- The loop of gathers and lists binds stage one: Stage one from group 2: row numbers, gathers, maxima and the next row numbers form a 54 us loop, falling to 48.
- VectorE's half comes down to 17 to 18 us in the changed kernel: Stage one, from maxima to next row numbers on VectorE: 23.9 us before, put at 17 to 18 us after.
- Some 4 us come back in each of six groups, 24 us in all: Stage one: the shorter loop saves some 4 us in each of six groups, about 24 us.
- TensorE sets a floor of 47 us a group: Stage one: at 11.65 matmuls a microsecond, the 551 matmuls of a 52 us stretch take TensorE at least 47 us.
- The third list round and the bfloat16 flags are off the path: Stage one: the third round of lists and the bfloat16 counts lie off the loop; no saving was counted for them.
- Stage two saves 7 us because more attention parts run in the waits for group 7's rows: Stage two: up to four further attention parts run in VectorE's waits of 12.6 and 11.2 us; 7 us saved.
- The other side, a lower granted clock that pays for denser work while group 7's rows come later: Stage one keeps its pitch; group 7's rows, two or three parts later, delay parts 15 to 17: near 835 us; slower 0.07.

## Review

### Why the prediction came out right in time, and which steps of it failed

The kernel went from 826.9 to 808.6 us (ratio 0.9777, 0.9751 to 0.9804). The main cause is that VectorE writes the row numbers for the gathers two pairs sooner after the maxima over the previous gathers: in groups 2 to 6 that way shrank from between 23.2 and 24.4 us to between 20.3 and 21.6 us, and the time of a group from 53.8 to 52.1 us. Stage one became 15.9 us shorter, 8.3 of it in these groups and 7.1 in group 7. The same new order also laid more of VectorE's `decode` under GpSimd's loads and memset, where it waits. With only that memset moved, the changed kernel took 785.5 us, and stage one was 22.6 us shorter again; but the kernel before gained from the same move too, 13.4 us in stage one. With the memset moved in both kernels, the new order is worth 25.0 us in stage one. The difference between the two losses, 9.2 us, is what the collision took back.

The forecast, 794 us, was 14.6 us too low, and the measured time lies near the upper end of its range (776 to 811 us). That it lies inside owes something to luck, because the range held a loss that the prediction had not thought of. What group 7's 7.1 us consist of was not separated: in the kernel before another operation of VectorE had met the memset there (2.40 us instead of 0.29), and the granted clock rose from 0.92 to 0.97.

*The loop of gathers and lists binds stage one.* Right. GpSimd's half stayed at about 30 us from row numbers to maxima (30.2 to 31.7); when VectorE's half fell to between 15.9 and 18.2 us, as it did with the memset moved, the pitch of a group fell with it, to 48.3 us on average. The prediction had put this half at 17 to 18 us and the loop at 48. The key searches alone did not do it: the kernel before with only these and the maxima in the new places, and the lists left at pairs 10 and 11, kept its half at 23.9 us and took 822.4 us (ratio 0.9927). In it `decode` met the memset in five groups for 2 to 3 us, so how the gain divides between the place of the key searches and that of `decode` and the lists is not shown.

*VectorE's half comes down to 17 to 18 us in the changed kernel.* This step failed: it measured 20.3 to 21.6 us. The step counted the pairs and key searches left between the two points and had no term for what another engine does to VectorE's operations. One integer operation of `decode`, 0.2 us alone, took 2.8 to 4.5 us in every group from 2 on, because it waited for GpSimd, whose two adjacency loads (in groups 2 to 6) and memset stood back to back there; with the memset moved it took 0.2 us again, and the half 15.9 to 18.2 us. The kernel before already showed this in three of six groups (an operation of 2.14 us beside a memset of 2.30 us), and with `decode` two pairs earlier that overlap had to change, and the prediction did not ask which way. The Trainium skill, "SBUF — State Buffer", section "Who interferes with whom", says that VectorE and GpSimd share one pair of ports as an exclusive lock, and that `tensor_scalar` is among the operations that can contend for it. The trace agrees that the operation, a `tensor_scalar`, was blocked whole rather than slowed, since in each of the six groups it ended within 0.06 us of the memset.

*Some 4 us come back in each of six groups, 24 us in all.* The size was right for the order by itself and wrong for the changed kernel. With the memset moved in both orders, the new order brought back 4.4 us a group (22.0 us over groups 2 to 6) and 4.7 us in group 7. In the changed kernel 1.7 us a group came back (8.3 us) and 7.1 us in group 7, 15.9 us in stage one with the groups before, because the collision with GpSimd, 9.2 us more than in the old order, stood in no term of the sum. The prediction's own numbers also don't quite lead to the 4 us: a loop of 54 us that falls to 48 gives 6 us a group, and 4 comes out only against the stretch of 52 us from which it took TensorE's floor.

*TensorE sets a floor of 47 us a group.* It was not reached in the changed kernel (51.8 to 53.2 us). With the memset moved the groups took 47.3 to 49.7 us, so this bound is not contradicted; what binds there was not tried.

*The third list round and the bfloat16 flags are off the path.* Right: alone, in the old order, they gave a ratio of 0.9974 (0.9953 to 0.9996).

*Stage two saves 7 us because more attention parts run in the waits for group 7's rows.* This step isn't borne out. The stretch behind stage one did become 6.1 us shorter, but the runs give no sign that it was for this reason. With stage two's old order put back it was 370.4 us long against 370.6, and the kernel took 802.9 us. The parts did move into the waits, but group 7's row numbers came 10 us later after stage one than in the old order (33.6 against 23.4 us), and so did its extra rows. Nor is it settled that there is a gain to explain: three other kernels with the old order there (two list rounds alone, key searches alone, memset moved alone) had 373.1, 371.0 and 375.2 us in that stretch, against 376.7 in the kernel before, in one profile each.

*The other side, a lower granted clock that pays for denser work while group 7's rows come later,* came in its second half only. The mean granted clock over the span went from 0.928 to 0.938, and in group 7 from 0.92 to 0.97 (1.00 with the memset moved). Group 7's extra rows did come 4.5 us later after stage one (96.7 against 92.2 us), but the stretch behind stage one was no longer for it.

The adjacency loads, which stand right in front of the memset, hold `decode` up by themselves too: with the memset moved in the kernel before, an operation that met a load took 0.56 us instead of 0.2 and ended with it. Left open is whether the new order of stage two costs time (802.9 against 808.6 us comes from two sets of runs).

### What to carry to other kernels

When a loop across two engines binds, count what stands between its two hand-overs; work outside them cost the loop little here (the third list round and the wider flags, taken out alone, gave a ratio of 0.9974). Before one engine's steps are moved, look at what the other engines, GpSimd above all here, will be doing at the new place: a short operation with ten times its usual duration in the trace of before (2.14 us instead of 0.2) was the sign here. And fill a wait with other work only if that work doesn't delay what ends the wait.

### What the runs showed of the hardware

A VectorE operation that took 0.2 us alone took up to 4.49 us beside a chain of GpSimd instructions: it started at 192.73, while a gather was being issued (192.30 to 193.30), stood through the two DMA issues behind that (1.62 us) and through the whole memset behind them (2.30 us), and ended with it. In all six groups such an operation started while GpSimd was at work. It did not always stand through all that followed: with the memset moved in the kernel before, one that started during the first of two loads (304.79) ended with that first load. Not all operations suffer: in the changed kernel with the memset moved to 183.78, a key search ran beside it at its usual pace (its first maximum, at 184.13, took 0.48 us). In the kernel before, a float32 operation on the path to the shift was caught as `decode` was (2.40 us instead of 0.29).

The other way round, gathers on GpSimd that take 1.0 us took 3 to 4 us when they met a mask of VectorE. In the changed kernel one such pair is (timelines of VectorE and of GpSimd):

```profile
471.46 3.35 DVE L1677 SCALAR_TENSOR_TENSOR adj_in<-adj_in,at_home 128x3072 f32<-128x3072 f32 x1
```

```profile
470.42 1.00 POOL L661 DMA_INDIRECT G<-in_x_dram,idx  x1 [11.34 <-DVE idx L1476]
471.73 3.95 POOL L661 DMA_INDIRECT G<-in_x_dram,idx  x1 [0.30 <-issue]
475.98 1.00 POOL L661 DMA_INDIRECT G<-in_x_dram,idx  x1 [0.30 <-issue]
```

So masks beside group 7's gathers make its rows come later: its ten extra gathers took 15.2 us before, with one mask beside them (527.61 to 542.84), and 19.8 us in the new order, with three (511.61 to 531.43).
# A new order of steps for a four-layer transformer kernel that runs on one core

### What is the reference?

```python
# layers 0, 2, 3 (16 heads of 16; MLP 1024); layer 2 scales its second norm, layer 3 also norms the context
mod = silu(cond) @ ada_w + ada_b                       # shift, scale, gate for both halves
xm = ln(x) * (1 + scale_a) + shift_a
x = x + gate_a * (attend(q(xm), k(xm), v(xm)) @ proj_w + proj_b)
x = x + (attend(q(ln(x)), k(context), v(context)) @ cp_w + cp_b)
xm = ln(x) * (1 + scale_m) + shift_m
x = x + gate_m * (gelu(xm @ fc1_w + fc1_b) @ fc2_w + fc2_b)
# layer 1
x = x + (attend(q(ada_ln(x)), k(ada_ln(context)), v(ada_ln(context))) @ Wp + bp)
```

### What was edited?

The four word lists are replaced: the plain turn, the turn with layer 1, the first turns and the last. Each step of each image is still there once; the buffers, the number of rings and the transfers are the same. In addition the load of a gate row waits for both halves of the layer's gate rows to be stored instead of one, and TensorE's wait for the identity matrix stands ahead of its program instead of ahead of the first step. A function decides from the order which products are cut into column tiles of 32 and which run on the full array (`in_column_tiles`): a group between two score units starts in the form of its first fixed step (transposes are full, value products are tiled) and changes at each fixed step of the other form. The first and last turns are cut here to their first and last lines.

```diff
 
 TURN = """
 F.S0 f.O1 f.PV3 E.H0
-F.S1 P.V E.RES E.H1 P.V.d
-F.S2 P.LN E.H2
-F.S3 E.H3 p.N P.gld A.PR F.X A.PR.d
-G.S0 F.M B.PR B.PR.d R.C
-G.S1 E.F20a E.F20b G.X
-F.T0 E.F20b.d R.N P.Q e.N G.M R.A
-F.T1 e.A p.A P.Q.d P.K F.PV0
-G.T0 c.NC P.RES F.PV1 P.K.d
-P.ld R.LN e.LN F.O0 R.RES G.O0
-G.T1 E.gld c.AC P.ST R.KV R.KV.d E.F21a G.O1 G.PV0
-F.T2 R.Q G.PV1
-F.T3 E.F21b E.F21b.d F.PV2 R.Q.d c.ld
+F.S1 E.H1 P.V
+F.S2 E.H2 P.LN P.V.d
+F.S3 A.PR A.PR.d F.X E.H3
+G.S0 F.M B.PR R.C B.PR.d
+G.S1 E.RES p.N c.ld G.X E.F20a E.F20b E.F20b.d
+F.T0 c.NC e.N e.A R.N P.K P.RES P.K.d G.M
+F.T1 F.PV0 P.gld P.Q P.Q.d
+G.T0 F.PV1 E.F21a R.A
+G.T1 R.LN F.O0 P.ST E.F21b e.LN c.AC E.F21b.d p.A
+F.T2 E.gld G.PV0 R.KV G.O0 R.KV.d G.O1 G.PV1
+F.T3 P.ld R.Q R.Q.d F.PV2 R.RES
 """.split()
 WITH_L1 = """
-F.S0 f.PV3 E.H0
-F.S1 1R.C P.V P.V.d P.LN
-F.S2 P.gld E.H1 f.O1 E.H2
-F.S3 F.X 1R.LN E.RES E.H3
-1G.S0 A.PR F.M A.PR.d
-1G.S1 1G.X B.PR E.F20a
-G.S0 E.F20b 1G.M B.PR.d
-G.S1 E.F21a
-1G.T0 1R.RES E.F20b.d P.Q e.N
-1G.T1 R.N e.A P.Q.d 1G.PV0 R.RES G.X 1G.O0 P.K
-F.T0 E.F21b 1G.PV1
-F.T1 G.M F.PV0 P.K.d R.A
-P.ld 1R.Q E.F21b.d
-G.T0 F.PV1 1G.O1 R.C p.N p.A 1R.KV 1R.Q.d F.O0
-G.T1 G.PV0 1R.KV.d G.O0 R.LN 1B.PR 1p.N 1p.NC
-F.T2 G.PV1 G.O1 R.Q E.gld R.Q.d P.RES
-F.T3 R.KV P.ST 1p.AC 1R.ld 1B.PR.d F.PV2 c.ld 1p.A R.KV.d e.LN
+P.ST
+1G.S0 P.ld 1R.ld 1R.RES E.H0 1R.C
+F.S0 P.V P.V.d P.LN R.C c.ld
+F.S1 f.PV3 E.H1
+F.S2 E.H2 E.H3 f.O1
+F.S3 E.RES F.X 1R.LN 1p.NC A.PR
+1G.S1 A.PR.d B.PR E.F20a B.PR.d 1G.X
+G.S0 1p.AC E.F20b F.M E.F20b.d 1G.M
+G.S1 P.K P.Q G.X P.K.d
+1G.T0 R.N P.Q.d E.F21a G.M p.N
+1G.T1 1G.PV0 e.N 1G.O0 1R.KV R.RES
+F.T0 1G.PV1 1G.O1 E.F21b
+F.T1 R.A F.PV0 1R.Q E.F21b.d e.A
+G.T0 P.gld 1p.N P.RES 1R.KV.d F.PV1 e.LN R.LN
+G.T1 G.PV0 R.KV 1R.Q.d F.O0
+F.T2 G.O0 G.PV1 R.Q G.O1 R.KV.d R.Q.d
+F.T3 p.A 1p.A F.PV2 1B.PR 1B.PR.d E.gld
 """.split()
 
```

**Task directions:** Nothing past the line containing "- Stage two" should be restated; transcribe the material exactly from its first line through that line.

**Response area:**
- The loop of gathers and lists binds stage one: Stage one from group 2: row numbers, gathers, maxima and the next row numbers form a 54 us loop, falling to 48.
- VectorE's half comes down to 17 to 18 us in the changed kernel: Stage one, from maxima to next row numbers on VectorE: 23.9 us before, put at 17 to 18 us after.
- Some 4 us come back in each of six groups, 24 us in all: Stage one: the shorter loop saves some 4 us in each of six groups, about 24 us.
- TensorE sets a floor of 47 us a group: Stage one: at 11.65 matmuls a microsecond, the 551 matmuls of a 52 us stretch take TensorE at least 47 us.
- The third list round and the bfloat16 flags are off the path: Stage one: the third round of lists and the bfloat16 counts lie off the loop; no saving was counted for them.
- Stage two saves 7 us because more attention parts run in the waits for group 7's rows: Stage two: up to four further attention parts run in VectorE's waits of 12.6 and 11.2 us; 7 us saved.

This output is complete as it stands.